[Exercise details]: The answer must be every line of the records below that contains the word "chunks", copied out.

[Collected data]:
===============
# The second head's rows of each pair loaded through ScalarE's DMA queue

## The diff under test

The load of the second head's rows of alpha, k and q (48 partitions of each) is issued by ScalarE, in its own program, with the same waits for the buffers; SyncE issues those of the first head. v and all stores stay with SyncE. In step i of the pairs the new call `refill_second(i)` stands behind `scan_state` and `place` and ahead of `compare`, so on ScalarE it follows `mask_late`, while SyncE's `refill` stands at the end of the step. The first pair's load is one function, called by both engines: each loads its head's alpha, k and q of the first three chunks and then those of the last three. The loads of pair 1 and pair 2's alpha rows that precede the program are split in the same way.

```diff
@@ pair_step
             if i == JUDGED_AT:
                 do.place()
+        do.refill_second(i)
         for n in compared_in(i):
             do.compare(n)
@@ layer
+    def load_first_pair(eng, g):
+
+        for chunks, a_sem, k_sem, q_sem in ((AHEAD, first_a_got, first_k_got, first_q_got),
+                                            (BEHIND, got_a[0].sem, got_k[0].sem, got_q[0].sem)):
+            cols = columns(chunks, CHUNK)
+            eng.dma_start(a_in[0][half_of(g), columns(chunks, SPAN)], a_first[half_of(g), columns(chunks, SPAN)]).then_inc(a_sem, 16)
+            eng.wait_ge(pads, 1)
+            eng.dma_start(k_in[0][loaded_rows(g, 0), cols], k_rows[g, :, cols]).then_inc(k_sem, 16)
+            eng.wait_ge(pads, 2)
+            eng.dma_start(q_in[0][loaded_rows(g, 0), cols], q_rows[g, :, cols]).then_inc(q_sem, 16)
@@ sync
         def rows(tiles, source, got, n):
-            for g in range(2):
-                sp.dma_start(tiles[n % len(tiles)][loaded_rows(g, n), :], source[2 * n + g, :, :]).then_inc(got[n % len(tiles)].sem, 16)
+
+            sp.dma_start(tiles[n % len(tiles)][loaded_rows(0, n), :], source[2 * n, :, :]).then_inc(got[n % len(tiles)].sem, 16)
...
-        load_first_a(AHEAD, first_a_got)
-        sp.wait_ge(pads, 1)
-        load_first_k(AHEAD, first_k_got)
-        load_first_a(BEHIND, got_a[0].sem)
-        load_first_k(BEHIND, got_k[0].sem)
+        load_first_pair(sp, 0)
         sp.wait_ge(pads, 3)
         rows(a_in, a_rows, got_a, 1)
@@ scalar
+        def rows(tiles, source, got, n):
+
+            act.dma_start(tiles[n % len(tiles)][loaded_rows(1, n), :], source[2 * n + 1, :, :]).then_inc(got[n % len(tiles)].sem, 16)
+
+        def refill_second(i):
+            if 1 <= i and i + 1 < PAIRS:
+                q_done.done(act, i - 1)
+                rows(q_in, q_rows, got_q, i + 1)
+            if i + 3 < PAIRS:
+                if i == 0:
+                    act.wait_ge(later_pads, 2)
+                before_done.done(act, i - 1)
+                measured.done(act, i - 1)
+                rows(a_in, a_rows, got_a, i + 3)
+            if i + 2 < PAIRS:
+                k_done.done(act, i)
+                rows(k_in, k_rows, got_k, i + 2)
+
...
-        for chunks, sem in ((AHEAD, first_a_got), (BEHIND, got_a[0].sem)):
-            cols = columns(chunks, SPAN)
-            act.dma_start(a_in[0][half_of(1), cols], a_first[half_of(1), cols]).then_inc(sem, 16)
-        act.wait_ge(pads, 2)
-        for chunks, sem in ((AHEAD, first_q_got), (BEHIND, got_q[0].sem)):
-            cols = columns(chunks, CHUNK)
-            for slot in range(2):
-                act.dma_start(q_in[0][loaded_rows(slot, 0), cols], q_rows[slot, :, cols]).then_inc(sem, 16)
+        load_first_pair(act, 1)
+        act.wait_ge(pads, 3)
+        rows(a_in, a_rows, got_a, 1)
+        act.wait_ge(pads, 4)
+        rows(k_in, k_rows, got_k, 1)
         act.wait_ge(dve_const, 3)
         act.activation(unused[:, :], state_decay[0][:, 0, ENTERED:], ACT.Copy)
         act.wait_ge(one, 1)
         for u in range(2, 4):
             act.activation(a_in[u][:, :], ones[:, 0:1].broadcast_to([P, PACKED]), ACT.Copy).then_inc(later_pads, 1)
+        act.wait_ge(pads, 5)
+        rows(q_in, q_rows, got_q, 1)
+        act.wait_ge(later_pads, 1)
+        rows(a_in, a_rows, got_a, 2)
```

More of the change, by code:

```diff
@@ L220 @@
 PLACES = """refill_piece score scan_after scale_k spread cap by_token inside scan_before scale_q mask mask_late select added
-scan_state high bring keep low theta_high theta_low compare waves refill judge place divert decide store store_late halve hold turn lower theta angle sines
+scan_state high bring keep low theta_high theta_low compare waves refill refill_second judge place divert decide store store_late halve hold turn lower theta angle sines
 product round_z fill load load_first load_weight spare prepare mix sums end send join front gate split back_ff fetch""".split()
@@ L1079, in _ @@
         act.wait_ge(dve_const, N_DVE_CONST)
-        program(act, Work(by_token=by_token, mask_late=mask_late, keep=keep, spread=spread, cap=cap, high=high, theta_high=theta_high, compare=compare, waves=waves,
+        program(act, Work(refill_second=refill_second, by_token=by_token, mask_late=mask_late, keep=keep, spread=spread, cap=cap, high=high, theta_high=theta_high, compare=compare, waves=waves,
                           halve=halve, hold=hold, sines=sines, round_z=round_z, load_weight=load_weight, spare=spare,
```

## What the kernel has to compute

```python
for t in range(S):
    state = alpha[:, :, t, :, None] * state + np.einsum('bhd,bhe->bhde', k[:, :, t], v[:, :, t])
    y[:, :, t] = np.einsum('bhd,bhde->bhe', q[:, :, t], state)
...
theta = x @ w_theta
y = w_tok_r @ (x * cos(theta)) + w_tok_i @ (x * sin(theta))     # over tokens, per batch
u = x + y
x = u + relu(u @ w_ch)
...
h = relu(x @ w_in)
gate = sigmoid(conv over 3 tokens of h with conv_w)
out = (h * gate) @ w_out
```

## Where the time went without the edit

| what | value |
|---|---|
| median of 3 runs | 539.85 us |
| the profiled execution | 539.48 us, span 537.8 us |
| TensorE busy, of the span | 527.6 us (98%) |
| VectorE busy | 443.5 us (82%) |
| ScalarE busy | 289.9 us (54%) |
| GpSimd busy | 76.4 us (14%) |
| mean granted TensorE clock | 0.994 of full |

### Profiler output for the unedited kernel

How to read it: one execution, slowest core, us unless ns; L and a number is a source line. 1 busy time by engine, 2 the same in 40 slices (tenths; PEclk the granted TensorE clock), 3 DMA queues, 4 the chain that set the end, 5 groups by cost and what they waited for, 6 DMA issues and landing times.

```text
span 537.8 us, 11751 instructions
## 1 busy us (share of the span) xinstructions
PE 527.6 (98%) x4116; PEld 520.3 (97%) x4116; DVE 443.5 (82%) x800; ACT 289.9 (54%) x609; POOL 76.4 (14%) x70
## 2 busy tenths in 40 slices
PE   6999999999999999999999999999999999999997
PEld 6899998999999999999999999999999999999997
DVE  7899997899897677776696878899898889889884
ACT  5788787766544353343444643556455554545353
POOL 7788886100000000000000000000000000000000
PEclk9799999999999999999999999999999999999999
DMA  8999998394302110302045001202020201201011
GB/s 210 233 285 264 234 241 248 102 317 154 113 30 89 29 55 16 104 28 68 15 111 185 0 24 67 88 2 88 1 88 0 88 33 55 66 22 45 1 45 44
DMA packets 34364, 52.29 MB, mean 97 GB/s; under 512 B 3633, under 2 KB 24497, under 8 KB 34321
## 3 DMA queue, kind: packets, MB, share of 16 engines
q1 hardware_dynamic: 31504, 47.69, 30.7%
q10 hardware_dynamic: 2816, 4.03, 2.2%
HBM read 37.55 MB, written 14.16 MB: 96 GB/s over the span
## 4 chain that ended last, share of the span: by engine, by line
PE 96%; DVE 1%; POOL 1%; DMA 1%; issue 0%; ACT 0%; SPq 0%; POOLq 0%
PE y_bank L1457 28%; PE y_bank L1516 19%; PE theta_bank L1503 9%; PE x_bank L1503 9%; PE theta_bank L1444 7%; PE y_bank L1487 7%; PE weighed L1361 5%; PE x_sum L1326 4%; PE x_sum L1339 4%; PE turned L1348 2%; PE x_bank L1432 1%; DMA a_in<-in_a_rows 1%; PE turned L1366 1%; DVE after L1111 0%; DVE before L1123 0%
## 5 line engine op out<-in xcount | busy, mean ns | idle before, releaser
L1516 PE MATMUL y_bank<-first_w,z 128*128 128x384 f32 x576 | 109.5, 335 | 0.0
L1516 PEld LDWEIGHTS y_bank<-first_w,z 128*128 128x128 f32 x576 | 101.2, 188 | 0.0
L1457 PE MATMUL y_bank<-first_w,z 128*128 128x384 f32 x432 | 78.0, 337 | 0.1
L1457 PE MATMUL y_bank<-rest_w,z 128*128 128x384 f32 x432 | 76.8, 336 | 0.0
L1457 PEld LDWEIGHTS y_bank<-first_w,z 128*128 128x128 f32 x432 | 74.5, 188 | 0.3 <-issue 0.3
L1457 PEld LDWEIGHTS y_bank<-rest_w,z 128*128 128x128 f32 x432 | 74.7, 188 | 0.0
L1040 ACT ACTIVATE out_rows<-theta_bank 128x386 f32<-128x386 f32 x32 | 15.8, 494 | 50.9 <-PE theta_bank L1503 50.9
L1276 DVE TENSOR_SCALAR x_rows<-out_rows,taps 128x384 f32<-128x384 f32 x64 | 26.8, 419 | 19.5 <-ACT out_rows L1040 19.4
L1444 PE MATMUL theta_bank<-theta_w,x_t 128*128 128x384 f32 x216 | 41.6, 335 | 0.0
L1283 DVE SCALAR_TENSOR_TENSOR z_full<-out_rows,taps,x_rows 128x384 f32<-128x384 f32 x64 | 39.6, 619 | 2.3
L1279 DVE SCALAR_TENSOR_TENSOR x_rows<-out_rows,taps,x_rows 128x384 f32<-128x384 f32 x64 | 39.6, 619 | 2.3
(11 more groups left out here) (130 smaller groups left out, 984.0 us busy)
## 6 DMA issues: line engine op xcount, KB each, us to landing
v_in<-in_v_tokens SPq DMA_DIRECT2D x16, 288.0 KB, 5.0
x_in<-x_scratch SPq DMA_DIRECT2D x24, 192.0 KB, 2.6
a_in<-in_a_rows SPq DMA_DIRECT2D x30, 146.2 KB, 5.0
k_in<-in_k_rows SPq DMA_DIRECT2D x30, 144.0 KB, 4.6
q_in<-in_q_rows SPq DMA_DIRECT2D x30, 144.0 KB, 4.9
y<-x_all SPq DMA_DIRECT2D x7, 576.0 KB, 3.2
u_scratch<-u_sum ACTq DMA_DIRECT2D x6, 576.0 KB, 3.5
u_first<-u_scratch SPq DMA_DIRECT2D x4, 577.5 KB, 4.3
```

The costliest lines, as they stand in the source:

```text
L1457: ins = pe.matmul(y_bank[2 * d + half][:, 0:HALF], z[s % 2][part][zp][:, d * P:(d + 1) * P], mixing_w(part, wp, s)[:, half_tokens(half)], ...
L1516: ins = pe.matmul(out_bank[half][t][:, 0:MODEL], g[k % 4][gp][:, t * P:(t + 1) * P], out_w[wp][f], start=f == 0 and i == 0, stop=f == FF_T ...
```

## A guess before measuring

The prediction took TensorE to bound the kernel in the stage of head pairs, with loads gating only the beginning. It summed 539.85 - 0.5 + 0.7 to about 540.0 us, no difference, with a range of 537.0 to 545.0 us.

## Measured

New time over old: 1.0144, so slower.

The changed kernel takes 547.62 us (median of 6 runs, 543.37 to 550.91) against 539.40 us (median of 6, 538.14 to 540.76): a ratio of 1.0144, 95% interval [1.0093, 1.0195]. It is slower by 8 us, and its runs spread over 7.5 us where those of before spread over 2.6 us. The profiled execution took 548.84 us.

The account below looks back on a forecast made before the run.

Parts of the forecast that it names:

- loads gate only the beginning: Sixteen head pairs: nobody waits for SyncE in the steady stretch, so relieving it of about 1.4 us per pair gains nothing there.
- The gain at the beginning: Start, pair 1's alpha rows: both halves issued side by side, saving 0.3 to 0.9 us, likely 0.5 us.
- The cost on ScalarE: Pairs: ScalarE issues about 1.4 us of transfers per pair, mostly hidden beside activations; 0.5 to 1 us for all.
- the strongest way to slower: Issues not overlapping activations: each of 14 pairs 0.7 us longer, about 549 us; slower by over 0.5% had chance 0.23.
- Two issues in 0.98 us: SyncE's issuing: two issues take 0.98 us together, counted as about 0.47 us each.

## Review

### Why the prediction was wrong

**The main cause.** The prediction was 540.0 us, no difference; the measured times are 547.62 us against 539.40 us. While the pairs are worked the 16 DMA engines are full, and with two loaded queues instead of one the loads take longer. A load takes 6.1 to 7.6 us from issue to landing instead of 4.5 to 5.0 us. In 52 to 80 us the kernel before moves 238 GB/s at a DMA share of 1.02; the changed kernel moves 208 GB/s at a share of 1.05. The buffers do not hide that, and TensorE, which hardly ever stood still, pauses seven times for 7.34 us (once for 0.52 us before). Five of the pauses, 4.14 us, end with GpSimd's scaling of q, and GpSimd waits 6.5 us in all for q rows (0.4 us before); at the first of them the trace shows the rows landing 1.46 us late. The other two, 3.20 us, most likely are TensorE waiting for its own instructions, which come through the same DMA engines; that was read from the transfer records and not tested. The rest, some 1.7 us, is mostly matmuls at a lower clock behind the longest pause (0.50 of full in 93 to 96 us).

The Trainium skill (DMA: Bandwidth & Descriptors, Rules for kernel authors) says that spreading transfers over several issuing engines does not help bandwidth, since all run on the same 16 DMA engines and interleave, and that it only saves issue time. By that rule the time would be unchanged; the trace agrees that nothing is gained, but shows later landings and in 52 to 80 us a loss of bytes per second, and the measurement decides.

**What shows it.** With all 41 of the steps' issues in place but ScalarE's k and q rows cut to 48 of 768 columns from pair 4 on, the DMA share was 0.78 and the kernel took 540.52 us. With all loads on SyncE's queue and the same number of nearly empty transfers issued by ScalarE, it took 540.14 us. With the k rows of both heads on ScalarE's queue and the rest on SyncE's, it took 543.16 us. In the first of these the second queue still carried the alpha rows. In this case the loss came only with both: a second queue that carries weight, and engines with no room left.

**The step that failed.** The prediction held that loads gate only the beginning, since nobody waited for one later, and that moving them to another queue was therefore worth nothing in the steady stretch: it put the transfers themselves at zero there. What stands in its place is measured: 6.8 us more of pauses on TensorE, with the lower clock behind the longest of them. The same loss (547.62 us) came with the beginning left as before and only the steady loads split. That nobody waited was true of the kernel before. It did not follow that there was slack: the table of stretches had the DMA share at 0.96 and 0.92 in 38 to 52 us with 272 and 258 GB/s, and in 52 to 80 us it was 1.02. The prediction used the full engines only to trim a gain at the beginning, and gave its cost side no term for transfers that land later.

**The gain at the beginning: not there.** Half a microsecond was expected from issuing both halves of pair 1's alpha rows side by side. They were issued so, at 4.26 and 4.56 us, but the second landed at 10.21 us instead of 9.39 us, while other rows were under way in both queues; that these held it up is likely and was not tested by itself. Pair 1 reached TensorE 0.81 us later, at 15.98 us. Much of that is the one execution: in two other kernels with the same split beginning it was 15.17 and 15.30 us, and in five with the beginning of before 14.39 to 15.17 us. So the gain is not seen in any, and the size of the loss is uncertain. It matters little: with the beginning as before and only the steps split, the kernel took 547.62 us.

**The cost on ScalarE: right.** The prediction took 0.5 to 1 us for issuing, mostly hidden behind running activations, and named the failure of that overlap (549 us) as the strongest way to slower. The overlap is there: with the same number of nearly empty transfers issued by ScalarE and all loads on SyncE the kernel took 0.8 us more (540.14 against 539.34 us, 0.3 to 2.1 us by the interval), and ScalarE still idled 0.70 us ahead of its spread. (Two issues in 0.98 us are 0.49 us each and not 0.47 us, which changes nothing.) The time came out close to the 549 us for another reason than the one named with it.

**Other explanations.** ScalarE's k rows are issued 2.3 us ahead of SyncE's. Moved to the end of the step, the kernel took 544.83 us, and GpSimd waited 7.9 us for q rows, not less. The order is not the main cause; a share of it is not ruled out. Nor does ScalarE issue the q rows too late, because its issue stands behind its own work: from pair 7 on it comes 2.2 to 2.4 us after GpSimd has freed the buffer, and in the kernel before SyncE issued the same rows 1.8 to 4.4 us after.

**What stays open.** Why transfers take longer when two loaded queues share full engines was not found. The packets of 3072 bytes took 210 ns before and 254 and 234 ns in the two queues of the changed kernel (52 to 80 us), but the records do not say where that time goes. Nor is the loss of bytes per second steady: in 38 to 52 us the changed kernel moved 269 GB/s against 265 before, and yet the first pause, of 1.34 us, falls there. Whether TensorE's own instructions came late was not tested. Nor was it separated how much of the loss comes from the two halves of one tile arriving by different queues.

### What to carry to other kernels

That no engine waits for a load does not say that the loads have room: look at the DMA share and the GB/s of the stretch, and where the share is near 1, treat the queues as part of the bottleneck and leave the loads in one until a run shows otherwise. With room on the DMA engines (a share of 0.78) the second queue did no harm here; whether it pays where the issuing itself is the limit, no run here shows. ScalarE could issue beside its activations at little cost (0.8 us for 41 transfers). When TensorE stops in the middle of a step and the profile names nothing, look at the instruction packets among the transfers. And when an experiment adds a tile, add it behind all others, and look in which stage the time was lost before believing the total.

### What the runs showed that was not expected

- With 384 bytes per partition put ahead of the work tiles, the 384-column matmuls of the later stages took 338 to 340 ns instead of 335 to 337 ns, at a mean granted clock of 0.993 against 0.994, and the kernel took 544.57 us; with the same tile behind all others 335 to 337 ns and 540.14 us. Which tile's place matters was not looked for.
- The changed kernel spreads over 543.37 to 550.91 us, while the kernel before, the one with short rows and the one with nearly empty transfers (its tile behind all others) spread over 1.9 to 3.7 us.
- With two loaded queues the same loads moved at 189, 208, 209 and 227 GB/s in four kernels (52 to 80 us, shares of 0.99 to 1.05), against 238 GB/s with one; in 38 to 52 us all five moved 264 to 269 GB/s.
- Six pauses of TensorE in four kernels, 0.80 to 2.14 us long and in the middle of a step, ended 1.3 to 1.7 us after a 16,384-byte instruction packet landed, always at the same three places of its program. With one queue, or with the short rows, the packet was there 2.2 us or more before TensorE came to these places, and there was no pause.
===============
[Response below]:
The load of the second head's rows of alpha, k and q (48 partitions of each) is issued by ScalarE, in its own program, with the same waits for the buffers; SyncE issues those of the first head. v and all stores stay with SyncE. In step i of the pairs the new call `refill_second(i)` stands behind `scan_state` and `place` and ahead of `compare`, so on ScalarE it follows `mask_late`, while SyncE's `refill` stands at the end of the step. The first pair's load is one function, called by both engines: each loads its head's alpha, k and q of the first three chunks and then those of the last three. The loads of pair 1 and pair 2's alpha rows that precede the program are split in the same way.
+        for chunks, a_sem, k_sem, q_sem in ((AHEAD, first_a_got, first_k_got, first_q_got),
+            cols = columns(chunks, CHUNK)
+            eng.dma_start(a_in[0][half_of(g), columns(chunks, SPAN)], a_first[half_of(g), columns(chunks, SPAN)]).then_inc(a_sem, 16)
-        for chunks, sem in ((AHEAD, first_a_got), (BEHIND, got_a[0].sem)):
-            cols = columns(chunks, SPAN)
-        for chunks, sem in ((AHEAD, first_q_got), (BEHIND, got_q[0].sem)):
-            cols = columns(chunks, CHUNK)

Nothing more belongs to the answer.